Science Fair Project Encyclopedia
Cotton Mather (February 12, 1663 – February 13, 1728). B.A. 1678 (Harvard College), M.A. 1681; honorary doctorate 1710 (University of Glasgow), was a socially and politically influential Puritan minister, prolific author, and pamphleteer. Cotton Mather was the son of influential minister Increase Mather.
Mather graduated from Harvard in 1678 at only 15 years of age. After completing his post-graduate work, he joined his father as assistant Pastor of Boston's Old North Church. It was not until his father's death in 1723 that Mather assumed full responsibilities as Pastor at the Church.
Author of more than 450 books and pamphlets, his ubiquitous literary works made him one of the most influential religious leaders in America. Mather set the nation's moral tone, and sounded the call for second and third generation Puritans whose parents had left England for the New England colonies of North America to return to the theological roots of Puritanism.
"If in the midst of the many Dissatisfactions among us, the publication of these Trials may promote such a pious Thankfulness unto God, for Justice being so far executed among us, I shall Re-joyce that God is Glorified..." (Wonders of the Invisible World).
Highly influential due to his prolific writing, Mather was a force to be reckoned with in secular as well as spiritual matters. After the fall of English King James II in 1688, Mather was among the leaders of a successful revolt against James' Governor of the consolidated Dominion of New England, Sir Edmund Andros.
Mather was influential in early American science as well. In 1716, as the result of observations of corn varieties, he conducted one of the first experiments with plant hybridization. This observation was memorialized in a letter to a friend:
"My friend planted a row of Indian corn that was colored red and blue; the rest of the field being planted with yellow which is the most usual color. To the windward side this red and blue so infected three or four rows as to communicate the same color unto them; and part of ye fifth and some of ye sixth. But to the leeward side, no less than seven or eight rows had ye same color communicated unto them; and some small impressions were made on those that were yet further off."

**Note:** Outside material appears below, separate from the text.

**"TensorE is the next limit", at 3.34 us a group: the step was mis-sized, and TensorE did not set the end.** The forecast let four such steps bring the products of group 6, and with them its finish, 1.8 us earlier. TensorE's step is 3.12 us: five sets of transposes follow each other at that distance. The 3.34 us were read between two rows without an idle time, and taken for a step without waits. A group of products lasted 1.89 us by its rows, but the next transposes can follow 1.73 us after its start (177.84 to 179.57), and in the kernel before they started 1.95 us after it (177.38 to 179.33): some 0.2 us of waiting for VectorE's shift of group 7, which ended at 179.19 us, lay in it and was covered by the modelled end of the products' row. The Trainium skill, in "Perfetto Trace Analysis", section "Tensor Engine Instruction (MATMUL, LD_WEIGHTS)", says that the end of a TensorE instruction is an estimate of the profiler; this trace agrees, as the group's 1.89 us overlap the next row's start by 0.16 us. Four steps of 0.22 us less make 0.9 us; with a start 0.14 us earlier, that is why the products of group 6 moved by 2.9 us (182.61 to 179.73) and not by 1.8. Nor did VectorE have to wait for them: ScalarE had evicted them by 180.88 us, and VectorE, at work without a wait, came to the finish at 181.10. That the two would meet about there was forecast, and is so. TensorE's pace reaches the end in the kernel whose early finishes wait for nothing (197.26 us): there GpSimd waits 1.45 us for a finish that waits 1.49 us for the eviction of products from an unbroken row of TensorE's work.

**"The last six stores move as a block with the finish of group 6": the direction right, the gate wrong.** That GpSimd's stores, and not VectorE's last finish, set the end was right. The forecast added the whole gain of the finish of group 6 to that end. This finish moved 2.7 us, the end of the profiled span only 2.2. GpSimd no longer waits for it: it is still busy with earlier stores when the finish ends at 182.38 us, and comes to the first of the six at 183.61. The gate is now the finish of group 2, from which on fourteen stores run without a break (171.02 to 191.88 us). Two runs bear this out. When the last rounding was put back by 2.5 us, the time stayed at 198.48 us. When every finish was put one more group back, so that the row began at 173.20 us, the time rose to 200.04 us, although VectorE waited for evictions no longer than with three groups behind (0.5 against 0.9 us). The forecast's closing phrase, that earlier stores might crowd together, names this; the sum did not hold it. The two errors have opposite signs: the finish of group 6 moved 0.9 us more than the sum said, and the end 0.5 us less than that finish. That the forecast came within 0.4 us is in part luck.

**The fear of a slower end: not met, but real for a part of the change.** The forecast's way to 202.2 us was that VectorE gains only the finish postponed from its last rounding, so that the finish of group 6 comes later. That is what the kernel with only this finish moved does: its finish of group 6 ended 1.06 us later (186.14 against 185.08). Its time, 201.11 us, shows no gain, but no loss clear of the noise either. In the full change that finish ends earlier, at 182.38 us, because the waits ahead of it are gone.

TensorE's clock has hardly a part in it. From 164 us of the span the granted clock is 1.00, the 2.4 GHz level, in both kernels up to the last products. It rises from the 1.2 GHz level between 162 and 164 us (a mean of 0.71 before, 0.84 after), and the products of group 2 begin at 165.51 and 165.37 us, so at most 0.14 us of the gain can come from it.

Of Mather's three wives and fifteen children, only one wife and two children survived him. Mather was buried on Copp's Hill.
Mather's Major Works By Date
- Wonders of the Invisible World (1693) ISBN 0766168670
- Magnalia Christi Americana (1702) ISBN 0674541553
- Bonifacius (1710) ISBN 0766169243
- The Christian Philosopher (1721) ISBN 0252068939
- Religious Improvements (1721)
- Manuductio ad Ministerium (1726)
- Cotton Mather appears as one of the characters in the second book A Calculus of Angels of Gregory Keyes' trilogy, The Age of Unreason.
- In the short story "The Legend of Sleepy Hollow," by Washington Irving, Ichabod Crane is depicted "a perfect master of Cotton Mather?s [fictitious] 'History of New England Witchcraft,' in which, by the way, he most firmly and potently believed."